Пока она переодевалась возле своего шкафчика с изображением слоника, болтая с приятелем, мы с Олесей получили возможность перекинуться парой слов.
– Что ты делаешь сегодня вечером? – спросила она, теребя мою руку. Я невольно поежился: на нас действительно поглядывали другие родители. Пусть ближе к девяти основной контингент ребятишек уже вовсю стучал ложками по тарелкам, в раздевалке копошились опоздавшие вроде нас.
– У вас есть предложение, леди? – отшутился я.
– Есть. Подкупающее своей новизной и оригинальностью, как ты знаешь.
– Слушаю тебя, звезда моих очей.
Она придвинулась еще ближе. Мы стояли у одного из трех рядов детских шкафчиков, возле входа в группу, и никто не мог видеть, как Олеся ухватила меня за задницу.
– Нужны пояснения?
– Ты нимфоманка. – А сам-то…
– Не спорю. Только насчет вечера... —Я смутился. Мне очень не хотелось обламывать возлюбленную, особенно когда глазки ее сверкали словно драгоценные камни в перстне на солнце и особенно после двух недель разлуки (в конце августа Олеся с Ванькой уезжали к маме в Белоруссию), но я не мог прогнозировать, что вечером после разговора с Татьяной буду свободен. У меня не было никакого официального дела в доме номер тринадцать по Тополинке, но вы знаете о моем любопытстве не хуже меня.
Олеся правильно трактовала мою запинку. Она перестала улыбаться.

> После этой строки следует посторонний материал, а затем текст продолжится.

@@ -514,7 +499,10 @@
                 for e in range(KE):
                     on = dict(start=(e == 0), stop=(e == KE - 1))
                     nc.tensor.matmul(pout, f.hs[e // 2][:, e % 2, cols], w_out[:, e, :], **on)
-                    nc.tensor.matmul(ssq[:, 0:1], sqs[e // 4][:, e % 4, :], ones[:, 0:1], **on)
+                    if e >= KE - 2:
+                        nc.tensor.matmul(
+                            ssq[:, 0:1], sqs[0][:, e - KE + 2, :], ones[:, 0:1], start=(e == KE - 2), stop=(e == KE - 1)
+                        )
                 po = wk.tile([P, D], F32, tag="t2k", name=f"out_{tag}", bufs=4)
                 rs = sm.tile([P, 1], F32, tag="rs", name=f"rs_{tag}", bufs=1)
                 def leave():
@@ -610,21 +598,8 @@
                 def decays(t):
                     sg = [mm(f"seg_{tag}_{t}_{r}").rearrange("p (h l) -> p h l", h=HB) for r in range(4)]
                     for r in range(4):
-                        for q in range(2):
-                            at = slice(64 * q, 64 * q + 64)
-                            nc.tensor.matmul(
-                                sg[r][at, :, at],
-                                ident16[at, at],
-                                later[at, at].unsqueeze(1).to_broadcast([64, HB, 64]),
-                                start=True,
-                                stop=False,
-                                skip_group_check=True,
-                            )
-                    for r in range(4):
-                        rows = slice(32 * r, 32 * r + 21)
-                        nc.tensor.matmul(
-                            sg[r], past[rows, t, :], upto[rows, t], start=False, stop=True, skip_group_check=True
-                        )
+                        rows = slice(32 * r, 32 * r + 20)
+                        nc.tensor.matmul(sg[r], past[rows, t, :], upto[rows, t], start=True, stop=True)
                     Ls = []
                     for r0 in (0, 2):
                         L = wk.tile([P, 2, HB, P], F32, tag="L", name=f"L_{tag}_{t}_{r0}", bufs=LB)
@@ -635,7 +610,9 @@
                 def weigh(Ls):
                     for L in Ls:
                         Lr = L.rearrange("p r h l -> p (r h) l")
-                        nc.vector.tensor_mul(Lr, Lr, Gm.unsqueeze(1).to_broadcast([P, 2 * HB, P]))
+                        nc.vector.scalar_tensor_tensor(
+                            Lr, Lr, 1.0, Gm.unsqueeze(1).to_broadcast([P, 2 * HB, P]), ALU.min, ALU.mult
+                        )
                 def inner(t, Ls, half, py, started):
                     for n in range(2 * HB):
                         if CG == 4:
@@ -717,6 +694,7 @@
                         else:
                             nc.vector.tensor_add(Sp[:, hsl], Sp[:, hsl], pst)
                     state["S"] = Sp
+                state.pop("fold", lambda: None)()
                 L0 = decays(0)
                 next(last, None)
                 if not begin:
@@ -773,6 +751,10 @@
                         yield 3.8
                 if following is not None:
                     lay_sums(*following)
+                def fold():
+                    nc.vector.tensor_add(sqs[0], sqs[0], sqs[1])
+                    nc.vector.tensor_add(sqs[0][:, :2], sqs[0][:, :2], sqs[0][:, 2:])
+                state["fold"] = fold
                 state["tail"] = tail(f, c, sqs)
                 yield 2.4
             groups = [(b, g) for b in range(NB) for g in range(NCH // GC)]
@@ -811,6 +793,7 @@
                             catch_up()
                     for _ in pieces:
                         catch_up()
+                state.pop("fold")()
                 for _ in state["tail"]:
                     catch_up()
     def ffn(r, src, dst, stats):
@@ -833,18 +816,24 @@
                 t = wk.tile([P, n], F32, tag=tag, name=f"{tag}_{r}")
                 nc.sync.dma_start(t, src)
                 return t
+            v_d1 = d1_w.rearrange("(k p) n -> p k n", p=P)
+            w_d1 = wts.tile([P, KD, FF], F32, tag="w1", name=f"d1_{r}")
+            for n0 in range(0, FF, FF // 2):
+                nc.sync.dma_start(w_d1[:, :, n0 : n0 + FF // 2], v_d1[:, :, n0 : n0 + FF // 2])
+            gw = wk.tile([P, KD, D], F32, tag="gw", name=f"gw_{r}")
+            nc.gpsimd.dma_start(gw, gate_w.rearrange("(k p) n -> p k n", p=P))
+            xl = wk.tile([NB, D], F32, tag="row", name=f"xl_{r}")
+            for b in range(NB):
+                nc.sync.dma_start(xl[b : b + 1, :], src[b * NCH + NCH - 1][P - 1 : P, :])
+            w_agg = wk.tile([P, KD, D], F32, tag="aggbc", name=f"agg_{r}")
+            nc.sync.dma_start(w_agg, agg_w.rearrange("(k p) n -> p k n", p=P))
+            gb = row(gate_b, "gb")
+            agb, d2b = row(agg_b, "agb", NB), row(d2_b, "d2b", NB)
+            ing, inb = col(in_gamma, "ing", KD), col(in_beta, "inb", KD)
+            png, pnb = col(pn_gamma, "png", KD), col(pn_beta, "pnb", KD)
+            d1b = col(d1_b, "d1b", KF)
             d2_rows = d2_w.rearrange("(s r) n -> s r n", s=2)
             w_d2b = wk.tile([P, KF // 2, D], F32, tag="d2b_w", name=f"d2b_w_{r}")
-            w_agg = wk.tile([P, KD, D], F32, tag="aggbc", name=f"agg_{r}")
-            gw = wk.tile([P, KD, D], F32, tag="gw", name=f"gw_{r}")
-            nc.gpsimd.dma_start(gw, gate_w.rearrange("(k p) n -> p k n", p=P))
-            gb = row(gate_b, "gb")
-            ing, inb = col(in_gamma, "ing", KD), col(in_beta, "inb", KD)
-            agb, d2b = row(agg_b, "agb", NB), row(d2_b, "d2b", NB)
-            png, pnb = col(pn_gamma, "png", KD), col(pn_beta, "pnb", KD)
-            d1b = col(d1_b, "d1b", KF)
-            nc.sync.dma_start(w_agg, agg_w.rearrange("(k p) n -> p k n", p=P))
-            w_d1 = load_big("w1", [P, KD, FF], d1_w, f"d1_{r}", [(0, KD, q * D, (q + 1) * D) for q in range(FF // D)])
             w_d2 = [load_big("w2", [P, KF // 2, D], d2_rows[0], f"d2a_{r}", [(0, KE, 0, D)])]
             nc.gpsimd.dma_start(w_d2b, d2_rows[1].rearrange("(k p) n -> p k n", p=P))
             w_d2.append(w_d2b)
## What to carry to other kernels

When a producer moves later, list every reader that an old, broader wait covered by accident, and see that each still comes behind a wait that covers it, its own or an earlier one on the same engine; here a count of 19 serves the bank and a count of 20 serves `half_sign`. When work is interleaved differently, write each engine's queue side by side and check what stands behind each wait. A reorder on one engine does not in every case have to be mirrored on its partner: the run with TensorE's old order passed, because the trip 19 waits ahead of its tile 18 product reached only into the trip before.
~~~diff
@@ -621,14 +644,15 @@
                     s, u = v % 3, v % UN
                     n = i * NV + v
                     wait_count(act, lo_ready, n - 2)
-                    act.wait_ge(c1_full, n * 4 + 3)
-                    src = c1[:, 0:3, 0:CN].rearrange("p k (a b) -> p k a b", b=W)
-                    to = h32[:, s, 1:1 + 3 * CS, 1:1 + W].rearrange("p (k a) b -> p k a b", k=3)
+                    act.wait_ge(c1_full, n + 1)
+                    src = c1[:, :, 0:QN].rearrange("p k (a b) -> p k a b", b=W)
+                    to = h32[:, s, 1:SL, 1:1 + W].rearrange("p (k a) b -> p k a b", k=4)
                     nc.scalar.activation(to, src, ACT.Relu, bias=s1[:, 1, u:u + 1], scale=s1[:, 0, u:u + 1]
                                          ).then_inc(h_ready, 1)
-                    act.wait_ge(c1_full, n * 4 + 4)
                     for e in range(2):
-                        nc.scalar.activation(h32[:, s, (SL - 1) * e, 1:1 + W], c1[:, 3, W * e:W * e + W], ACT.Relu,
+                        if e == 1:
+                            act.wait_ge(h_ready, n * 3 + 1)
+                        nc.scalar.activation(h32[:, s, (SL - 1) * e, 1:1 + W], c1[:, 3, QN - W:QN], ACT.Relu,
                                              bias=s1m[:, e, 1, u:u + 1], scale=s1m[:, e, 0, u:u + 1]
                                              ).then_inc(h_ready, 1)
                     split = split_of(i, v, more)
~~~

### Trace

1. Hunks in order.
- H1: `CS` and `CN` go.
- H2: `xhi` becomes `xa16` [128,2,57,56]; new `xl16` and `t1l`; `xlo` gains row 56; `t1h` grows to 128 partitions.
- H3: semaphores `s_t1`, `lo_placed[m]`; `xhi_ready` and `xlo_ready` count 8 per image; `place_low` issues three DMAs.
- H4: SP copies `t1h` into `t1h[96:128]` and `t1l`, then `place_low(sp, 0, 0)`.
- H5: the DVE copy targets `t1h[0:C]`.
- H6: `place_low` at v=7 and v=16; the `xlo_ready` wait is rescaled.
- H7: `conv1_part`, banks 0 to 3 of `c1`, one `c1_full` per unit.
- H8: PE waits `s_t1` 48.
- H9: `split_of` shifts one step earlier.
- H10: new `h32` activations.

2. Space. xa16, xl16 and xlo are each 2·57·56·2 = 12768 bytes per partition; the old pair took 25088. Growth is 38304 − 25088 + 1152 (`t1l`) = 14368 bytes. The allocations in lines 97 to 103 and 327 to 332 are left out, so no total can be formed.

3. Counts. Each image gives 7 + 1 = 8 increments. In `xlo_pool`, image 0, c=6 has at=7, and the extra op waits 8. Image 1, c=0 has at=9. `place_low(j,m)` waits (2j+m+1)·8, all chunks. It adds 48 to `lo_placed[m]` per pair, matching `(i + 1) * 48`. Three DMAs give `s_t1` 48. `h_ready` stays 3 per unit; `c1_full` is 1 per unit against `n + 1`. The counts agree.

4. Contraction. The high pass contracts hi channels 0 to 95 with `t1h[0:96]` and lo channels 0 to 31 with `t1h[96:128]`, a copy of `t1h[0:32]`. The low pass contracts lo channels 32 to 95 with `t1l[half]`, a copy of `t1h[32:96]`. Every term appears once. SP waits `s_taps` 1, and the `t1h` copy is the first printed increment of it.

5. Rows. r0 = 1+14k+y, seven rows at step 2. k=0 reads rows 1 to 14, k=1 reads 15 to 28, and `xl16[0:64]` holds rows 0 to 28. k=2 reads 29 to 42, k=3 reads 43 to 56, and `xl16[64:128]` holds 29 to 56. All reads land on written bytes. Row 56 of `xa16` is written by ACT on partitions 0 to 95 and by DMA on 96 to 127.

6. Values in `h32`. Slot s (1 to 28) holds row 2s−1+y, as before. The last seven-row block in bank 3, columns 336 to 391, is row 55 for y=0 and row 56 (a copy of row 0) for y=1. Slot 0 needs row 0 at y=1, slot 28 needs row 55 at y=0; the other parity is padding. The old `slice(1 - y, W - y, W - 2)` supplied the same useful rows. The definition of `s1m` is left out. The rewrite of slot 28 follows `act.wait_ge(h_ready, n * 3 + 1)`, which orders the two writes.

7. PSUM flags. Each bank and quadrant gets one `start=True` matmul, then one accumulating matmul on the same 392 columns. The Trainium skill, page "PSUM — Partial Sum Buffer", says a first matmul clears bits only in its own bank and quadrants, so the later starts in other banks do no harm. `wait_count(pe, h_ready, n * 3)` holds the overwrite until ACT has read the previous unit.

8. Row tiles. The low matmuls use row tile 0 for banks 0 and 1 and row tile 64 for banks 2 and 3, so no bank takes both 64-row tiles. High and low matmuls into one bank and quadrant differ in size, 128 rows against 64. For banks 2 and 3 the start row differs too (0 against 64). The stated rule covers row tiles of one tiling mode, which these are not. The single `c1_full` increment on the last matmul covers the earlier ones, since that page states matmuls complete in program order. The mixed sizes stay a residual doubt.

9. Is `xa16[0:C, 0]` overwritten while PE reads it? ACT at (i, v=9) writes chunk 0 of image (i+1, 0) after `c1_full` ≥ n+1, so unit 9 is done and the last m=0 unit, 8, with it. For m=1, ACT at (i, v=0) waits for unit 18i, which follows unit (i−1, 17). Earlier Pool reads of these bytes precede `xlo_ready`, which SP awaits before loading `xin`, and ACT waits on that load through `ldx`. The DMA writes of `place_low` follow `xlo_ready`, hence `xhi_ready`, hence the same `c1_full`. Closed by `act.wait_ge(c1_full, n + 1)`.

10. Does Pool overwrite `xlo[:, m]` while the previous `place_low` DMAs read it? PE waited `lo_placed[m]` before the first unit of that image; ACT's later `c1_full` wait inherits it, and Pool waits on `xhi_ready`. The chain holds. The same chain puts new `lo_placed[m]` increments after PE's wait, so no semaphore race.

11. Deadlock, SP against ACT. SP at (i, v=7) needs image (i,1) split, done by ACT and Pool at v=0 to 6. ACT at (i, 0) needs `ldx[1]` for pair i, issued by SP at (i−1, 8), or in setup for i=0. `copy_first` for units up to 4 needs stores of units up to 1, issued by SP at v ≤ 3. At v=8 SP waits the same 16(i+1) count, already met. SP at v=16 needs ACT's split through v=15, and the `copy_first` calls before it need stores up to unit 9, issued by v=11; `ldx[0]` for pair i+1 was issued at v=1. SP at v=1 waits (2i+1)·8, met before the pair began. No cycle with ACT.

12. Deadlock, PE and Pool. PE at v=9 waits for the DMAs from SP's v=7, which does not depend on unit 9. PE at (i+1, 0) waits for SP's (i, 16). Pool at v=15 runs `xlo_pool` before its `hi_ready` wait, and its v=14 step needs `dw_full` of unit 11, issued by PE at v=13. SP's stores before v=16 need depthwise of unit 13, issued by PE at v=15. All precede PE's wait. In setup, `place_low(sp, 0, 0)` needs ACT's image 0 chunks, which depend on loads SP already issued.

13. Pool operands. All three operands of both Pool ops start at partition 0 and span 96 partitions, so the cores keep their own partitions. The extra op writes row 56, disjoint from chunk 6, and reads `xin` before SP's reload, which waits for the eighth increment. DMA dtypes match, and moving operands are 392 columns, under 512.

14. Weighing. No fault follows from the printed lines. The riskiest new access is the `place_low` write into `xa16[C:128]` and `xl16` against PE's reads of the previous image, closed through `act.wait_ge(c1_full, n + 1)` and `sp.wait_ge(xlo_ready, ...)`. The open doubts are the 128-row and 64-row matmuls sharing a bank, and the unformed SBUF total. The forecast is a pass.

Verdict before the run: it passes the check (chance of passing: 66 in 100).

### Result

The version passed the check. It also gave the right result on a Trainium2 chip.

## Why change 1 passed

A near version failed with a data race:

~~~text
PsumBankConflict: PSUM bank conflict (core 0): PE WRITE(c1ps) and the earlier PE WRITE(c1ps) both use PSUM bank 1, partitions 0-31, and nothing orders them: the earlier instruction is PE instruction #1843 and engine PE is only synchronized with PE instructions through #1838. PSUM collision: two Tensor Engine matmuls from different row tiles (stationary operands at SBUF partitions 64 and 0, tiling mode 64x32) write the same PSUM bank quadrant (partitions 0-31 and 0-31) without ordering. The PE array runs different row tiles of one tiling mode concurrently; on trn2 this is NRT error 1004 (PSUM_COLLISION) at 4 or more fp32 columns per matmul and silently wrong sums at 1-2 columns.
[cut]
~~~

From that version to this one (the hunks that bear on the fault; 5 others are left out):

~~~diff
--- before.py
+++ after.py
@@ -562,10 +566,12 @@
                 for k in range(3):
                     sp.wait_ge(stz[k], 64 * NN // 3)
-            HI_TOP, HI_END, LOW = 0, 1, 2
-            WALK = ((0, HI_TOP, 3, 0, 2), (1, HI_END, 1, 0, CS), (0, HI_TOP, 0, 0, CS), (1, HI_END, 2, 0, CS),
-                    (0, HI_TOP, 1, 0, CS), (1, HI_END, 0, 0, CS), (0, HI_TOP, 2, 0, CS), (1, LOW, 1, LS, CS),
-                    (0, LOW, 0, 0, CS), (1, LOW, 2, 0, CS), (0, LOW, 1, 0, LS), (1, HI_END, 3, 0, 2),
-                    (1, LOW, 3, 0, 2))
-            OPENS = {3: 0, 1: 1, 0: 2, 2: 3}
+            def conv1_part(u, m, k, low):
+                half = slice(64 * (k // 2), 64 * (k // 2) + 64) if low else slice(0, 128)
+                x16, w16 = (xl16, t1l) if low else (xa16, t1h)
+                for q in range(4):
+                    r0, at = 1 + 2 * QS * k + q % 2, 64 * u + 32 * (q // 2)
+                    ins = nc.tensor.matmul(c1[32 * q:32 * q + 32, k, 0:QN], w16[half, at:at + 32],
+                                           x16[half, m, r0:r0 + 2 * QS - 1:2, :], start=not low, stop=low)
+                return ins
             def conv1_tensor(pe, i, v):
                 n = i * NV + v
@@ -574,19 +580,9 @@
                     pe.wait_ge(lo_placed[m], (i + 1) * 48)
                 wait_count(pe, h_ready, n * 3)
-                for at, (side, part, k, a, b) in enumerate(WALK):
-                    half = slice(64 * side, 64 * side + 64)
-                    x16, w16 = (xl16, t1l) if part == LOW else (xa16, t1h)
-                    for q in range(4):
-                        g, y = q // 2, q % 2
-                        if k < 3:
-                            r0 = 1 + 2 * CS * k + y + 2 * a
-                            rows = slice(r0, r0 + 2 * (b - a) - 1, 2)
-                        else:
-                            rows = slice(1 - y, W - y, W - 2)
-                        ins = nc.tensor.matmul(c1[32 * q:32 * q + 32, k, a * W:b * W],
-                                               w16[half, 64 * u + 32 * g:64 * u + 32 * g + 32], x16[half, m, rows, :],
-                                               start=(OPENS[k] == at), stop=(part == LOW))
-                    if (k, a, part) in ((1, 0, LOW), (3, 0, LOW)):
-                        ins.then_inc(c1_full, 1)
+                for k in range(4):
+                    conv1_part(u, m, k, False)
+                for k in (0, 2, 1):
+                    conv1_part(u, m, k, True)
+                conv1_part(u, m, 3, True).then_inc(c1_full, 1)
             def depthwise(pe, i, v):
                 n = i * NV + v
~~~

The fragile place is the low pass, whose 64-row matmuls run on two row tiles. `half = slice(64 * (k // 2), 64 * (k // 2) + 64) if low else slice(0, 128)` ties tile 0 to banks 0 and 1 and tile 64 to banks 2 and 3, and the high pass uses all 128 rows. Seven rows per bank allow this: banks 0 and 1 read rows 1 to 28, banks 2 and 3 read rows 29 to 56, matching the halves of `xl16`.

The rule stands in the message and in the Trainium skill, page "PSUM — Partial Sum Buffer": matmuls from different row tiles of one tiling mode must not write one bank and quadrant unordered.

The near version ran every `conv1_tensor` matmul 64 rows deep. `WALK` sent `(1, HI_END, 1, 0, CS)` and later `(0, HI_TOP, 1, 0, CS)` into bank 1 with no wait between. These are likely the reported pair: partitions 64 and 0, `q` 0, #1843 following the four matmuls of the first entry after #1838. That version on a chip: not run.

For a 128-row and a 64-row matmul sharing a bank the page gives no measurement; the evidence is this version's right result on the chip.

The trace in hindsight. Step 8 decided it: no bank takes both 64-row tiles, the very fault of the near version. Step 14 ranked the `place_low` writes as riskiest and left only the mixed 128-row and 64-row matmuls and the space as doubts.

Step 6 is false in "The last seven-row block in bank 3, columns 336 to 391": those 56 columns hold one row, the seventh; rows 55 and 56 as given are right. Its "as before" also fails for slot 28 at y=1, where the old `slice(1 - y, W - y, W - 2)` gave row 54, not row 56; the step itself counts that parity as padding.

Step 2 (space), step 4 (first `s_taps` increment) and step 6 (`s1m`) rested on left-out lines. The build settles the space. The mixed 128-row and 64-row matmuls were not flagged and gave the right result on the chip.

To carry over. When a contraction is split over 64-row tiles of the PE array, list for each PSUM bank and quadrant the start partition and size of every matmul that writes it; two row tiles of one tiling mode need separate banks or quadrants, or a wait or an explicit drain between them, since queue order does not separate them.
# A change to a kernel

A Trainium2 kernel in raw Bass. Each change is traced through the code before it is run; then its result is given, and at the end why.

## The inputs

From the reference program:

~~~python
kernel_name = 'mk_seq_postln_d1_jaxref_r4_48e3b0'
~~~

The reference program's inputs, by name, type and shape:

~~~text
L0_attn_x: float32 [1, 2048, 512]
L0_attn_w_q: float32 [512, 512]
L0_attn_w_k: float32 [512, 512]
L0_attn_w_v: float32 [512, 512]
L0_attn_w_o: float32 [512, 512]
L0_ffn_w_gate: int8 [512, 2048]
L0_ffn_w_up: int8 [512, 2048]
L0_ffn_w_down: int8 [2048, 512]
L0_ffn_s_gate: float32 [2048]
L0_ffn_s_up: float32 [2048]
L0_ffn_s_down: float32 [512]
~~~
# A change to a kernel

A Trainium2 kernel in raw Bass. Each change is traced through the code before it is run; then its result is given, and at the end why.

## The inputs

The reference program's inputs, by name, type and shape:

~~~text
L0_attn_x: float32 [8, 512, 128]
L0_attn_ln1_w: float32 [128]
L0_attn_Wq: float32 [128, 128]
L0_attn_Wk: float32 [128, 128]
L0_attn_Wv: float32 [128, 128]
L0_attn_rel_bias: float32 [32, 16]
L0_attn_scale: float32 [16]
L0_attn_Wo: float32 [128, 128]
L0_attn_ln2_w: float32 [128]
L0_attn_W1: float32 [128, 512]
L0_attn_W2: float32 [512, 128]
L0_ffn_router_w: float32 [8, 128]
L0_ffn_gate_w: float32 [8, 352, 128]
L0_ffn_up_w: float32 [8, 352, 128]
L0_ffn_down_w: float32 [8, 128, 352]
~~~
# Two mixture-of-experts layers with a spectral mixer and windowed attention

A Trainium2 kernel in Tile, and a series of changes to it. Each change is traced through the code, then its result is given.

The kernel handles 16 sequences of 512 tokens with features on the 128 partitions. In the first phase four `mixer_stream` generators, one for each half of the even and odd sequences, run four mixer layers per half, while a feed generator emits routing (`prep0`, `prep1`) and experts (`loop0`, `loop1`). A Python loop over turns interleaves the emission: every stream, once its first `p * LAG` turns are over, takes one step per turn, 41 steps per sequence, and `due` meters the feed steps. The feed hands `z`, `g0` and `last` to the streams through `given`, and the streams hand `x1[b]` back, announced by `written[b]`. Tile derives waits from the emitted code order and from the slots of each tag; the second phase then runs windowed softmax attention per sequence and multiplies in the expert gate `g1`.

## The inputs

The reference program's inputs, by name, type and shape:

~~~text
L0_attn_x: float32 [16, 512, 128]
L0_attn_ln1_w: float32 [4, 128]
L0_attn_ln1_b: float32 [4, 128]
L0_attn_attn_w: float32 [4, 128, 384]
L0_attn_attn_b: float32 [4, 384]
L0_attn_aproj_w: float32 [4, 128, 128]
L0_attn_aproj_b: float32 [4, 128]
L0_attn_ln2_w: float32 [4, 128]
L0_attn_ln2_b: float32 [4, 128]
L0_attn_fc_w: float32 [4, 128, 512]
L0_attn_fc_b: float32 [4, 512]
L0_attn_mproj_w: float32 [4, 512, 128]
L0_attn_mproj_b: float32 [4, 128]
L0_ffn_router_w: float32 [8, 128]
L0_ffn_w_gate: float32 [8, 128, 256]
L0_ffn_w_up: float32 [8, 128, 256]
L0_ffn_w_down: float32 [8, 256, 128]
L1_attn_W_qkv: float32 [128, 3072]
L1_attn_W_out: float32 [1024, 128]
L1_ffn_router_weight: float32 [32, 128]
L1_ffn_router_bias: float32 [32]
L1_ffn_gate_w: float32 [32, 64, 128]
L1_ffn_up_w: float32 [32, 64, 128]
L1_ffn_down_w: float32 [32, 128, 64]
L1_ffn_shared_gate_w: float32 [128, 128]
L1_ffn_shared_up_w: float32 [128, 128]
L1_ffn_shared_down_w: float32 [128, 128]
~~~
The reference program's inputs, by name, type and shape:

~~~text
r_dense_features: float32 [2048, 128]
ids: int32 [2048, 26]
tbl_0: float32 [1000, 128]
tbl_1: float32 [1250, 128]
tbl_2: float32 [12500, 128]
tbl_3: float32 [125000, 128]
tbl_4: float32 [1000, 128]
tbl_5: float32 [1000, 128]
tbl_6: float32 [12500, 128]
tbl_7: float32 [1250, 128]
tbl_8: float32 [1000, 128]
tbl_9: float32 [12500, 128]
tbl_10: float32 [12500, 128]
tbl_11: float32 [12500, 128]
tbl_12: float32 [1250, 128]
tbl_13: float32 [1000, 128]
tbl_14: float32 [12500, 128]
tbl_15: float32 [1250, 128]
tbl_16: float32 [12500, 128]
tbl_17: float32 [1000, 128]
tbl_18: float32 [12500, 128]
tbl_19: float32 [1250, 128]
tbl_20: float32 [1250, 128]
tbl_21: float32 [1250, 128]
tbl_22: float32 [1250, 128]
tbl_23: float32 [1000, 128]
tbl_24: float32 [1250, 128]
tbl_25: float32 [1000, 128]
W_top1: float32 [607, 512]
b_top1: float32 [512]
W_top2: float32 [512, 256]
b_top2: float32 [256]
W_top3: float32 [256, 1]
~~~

– Не говори мне, что ты занят.
– Я пока не знаю. Все зависит от… И я снова запнулся.
Тут надо сделать необходимое лирическое отступление.
По моим предыдущим рассказам вы наверняка могли сделать вывод, что Олеся Лыкова – идеальная женщина. Мечта поэта и мента. Покладистая, добрая, нежная, сексуальная, большой мастер по борщам, котлетам и яичнице с колбасой. У меня неоднократно проскакивало и выражение «настоящая боевая подруга». Чего греха таить, если бы я не знал ее лично и ориентировался бы по таким характеристикам, я бы и сам поверил в ее безупречность и кусал локти до конца дней при невозможности обладать этой женщиной.